====== DATA TO USE ======
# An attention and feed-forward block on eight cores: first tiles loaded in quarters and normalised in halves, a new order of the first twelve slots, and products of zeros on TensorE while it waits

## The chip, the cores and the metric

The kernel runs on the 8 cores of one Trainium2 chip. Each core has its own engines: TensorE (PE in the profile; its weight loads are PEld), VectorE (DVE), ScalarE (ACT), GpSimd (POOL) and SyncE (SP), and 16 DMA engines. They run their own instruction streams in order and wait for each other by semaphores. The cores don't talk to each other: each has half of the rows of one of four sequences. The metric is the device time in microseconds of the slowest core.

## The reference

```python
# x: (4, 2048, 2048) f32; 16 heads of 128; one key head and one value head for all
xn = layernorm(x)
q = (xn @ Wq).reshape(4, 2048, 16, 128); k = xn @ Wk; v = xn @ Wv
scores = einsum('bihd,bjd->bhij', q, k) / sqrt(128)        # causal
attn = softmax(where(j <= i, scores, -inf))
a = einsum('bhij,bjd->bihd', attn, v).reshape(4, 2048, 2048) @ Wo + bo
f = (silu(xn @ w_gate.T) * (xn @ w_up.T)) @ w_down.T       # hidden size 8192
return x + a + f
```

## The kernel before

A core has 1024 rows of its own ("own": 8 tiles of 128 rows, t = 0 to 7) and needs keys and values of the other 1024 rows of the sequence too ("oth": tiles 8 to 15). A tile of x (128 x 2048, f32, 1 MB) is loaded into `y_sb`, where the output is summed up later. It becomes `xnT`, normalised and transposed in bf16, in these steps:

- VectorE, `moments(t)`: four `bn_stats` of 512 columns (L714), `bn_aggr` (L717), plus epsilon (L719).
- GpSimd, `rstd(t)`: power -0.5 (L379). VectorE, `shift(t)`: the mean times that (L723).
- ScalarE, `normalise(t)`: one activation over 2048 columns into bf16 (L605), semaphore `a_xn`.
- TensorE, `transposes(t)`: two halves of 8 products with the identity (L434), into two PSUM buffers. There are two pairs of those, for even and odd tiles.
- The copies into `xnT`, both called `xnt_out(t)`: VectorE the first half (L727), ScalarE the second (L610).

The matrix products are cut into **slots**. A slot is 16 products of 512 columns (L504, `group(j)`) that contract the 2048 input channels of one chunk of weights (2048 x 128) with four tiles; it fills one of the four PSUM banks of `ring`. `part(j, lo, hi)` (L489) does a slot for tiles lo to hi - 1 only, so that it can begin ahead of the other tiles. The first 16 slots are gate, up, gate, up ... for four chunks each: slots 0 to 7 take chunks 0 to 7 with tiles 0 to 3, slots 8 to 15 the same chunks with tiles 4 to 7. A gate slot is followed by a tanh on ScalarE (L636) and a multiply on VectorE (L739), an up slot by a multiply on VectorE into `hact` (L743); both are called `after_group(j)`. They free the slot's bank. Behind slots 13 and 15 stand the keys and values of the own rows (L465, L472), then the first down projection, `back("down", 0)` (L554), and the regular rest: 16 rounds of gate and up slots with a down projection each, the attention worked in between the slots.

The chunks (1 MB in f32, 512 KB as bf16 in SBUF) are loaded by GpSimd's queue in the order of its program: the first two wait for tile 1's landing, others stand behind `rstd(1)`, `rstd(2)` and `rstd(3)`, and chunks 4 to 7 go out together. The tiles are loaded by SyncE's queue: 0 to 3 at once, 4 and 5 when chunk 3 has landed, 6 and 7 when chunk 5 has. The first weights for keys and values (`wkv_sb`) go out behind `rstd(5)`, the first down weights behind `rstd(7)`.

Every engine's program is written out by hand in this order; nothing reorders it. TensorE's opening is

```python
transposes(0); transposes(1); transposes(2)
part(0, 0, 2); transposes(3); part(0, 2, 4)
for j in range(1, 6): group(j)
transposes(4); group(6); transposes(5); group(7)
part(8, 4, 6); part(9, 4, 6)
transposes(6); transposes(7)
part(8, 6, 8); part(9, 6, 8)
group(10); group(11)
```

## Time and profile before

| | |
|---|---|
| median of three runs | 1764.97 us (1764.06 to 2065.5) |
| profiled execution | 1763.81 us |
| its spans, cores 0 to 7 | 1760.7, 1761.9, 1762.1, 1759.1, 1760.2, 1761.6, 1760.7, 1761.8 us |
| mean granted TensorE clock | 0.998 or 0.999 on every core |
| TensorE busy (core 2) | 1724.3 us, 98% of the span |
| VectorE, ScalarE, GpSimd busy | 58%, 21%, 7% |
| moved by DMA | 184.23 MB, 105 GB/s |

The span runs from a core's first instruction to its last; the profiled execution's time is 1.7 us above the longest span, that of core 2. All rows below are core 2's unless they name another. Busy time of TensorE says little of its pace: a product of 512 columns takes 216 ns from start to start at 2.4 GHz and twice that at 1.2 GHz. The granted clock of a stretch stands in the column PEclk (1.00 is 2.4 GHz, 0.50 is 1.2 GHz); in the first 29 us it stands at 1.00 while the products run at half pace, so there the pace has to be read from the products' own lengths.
======
====== DATA TO USE ======
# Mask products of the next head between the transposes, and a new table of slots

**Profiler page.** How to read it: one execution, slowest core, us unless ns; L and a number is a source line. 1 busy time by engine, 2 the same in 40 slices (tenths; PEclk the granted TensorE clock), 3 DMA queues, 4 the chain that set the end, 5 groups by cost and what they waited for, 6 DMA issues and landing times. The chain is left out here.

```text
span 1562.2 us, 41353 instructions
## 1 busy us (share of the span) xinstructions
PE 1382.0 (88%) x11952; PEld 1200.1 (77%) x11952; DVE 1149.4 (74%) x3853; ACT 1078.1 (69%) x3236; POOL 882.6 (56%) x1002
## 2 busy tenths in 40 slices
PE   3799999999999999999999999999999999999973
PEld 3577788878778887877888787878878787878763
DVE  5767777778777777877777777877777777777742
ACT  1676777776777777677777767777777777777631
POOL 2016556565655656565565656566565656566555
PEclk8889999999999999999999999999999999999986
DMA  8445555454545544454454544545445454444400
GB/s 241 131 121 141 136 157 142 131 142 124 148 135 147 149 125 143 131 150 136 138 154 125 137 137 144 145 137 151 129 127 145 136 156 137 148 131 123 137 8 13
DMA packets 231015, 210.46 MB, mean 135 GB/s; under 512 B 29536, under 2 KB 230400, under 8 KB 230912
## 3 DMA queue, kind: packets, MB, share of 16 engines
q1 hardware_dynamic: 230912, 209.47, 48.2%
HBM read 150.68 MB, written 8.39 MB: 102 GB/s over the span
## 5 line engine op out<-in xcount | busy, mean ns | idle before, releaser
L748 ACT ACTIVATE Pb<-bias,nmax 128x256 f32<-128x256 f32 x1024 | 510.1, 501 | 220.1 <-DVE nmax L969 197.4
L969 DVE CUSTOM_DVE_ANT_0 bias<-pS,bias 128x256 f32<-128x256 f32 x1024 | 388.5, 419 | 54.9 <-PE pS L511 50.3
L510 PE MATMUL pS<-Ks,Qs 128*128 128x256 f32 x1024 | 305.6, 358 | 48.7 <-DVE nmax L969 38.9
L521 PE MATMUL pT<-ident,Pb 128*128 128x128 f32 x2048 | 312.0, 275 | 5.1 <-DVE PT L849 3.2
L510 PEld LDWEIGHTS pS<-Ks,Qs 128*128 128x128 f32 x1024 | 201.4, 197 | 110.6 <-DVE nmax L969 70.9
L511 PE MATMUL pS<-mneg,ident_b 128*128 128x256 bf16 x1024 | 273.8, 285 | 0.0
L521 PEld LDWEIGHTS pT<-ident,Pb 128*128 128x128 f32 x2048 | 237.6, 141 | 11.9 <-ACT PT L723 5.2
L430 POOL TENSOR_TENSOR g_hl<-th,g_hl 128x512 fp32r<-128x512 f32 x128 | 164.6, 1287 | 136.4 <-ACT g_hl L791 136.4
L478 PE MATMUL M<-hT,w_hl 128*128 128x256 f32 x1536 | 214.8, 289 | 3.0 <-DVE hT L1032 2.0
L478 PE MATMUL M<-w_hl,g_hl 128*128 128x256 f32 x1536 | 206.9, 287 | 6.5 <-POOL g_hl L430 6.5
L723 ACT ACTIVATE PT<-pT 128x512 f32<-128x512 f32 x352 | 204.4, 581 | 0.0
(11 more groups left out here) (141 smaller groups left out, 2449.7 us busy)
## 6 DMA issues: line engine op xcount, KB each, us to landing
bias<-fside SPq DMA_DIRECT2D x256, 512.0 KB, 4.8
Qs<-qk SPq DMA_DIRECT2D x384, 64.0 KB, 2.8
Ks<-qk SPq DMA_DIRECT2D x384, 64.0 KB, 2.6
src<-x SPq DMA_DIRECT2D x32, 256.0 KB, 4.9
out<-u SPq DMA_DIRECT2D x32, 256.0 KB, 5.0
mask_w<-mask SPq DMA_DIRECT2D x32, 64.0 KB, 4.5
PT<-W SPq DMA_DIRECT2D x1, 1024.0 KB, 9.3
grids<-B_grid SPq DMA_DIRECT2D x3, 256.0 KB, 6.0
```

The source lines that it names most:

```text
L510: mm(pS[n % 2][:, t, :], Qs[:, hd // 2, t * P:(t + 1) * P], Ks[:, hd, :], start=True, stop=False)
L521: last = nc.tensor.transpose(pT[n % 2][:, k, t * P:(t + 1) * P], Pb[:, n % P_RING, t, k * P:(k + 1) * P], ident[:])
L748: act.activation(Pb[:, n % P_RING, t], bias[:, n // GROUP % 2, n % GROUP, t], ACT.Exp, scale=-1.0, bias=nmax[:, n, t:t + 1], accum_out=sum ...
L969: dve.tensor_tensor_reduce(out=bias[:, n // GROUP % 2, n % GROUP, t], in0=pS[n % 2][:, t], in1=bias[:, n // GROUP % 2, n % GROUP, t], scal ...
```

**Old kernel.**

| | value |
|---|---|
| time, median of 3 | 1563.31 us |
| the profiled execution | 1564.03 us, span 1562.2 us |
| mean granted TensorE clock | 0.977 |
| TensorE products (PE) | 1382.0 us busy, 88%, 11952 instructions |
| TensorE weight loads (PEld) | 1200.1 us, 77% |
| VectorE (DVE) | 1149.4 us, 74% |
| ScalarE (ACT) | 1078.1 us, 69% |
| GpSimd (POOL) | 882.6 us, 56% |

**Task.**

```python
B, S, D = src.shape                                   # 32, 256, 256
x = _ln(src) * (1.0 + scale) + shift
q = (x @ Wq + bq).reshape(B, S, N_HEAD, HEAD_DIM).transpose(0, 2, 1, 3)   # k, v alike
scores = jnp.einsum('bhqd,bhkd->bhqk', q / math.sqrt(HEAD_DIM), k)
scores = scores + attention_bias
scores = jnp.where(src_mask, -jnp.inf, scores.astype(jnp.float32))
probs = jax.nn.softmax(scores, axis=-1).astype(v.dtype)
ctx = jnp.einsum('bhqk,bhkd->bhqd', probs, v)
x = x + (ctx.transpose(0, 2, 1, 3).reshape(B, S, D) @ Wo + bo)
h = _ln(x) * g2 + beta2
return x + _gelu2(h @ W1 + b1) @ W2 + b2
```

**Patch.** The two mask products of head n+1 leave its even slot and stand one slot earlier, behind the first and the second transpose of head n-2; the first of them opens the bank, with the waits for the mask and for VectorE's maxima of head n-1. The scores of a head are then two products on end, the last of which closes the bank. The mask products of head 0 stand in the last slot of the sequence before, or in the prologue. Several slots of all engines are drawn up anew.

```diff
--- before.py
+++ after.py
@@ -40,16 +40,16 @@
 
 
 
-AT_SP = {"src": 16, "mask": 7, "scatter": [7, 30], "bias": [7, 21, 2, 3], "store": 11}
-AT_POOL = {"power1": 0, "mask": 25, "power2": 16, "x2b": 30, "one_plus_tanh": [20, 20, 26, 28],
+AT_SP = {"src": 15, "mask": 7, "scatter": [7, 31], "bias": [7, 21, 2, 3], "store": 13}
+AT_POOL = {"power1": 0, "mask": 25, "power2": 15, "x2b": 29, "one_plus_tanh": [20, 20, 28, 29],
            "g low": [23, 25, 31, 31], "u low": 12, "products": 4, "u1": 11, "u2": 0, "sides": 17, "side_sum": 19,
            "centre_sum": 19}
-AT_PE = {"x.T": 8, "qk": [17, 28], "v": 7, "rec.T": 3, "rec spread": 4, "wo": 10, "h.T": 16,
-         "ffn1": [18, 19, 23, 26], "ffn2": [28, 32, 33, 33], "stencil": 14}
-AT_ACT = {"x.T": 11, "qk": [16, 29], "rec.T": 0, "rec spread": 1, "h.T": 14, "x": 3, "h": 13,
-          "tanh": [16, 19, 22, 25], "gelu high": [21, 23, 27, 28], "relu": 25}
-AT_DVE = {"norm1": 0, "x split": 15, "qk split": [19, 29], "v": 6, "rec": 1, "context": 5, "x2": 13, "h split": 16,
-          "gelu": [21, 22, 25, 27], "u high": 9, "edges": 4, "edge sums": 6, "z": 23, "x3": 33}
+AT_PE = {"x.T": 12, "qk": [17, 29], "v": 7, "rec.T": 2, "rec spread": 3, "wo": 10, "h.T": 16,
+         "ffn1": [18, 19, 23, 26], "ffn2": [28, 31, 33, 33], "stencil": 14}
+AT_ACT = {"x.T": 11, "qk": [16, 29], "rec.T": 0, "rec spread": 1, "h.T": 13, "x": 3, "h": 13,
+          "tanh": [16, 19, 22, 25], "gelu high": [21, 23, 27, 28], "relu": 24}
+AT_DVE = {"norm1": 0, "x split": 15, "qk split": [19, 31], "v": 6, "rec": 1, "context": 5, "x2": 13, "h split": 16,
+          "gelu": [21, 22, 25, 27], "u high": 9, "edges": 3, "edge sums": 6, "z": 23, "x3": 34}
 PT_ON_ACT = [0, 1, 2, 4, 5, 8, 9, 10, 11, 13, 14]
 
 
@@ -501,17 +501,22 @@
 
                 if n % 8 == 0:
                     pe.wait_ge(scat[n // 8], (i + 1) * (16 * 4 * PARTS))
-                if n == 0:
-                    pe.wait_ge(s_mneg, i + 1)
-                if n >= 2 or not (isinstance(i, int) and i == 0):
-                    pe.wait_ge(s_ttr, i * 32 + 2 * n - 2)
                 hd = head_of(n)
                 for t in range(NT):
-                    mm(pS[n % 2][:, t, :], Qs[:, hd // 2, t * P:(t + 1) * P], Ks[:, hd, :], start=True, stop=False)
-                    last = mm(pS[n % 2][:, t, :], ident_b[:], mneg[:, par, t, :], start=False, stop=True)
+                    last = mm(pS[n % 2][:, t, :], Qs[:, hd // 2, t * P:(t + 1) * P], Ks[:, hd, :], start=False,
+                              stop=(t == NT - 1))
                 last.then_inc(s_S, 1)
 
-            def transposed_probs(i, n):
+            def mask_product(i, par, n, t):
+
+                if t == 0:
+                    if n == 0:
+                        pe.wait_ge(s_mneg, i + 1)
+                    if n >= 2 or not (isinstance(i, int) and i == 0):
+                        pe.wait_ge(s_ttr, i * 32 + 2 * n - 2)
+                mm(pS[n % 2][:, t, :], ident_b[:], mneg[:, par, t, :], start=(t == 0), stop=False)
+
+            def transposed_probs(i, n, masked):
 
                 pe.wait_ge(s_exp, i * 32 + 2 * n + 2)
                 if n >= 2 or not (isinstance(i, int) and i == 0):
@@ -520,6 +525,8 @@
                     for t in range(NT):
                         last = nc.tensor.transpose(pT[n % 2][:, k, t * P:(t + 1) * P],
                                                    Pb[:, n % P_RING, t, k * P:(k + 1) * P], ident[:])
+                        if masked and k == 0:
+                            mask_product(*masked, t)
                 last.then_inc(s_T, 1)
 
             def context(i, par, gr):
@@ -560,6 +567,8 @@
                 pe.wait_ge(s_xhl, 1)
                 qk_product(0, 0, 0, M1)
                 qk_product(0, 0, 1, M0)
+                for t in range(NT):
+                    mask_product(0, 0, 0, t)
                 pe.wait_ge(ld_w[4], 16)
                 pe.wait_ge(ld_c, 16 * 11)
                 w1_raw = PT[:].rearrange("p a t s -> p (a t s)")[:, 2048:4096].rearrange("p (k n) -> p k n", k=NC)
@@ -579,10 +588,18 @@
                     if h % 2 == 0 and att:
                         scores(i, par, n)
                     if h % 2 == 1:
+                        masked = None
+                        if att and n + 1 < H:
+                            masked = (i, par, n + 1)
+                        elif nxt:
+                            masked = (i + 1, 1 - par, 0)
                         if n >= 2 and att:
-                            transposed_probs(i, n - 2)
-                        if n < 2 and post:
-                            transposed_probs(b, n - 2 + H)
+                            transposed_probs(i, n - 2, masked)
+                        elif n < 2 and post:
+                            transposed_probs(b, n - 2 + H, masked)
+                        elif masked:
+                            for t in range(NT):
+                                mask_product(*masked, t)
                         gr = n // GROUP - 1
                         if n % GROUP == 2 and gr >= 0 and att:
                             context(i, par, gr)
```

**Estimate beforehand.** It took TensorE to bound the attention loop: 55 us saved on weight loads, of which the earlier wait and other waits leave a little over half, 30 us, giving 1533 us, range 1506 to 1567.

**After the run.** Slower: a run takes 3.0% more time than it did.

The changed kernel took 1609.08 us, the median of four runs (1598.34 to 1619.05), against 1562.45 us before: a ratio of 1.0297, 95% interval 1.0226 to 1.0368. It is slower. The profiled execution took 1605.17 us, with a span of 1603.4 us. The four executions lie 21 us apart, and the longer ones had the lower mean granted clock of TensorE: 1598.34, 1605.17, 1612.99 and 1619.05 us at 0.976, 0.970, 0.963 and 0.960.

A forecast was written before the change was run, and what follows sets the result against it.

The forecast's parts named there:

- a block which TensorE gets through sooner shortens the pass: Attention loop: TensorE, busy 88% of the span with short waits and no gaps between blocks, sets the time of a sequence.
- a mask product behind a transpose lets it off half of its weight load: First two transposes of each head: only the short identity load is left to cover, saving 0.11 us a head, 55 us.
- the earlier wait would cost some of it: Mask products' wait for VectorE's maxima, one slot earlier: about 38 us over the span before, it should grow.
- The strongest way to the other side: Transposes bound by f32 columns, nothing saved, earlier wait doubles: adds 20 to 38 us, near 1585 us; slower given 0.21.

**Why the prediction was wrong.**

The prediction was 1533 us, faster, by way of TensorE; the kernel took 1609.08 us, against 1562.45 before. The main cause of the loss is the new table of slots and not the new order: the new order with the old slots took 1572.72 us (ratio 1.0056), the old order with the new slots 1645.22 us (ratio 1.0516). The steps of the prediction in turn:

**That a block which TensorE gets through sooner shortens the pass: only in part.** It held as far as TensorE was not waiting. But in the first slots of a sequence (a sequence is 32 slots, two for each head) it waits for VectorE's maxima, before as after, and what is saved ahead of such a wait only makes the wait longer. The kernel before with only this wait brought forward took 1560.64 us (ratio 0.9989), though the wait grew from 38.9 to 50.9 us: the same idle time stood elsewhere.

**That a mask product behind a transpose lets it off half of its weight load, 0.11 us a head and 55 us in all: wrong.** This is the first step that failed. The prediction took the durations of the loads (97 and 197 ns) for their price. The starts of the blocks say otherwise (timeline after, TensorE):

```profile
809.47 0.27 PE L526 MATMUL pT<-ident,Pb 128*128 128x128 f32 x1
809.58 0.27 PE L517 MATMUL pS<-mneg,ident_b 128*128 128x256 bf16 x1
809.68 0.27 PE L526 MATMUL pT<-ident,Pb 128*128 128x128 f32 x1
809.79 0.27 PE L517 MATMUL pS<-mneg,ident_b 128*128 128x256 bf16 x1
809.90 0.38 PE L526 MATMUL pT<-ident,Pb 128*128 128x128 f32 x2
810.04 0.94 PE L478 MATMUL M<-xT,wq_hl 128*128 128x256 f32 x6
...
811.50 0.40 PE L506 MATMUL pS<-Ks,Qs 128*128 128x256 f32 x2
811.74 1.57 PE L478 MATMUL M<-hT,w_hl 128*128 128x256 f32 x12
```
======
* _WHAT TO PRODUCE_
Check each line of the material for "through". Copy the ones that have it.

* _RESULT_
- a block which TensorE gets through sooner shortens the pass: Attention loop: TensorE, busy 88% of the span with short waits and no gaps between blocks, sets the time of a sequence.
**That a block which TensorE gets through sooner shortens the pass: only in part.** It held as far as TensorE was not waiting. But in the first slots of a sequence (a sequence is 32 slots, two for each head) it waits for VectorE's maxima, before as after, and what is saved ahead of such a wait only makes the wait longer. The kernel before with only this wait brought forward took 1560.64 us (ratio 0.9989), though the wait grew from 38.9 to 50.9 us: the same idle time stood elsewhere.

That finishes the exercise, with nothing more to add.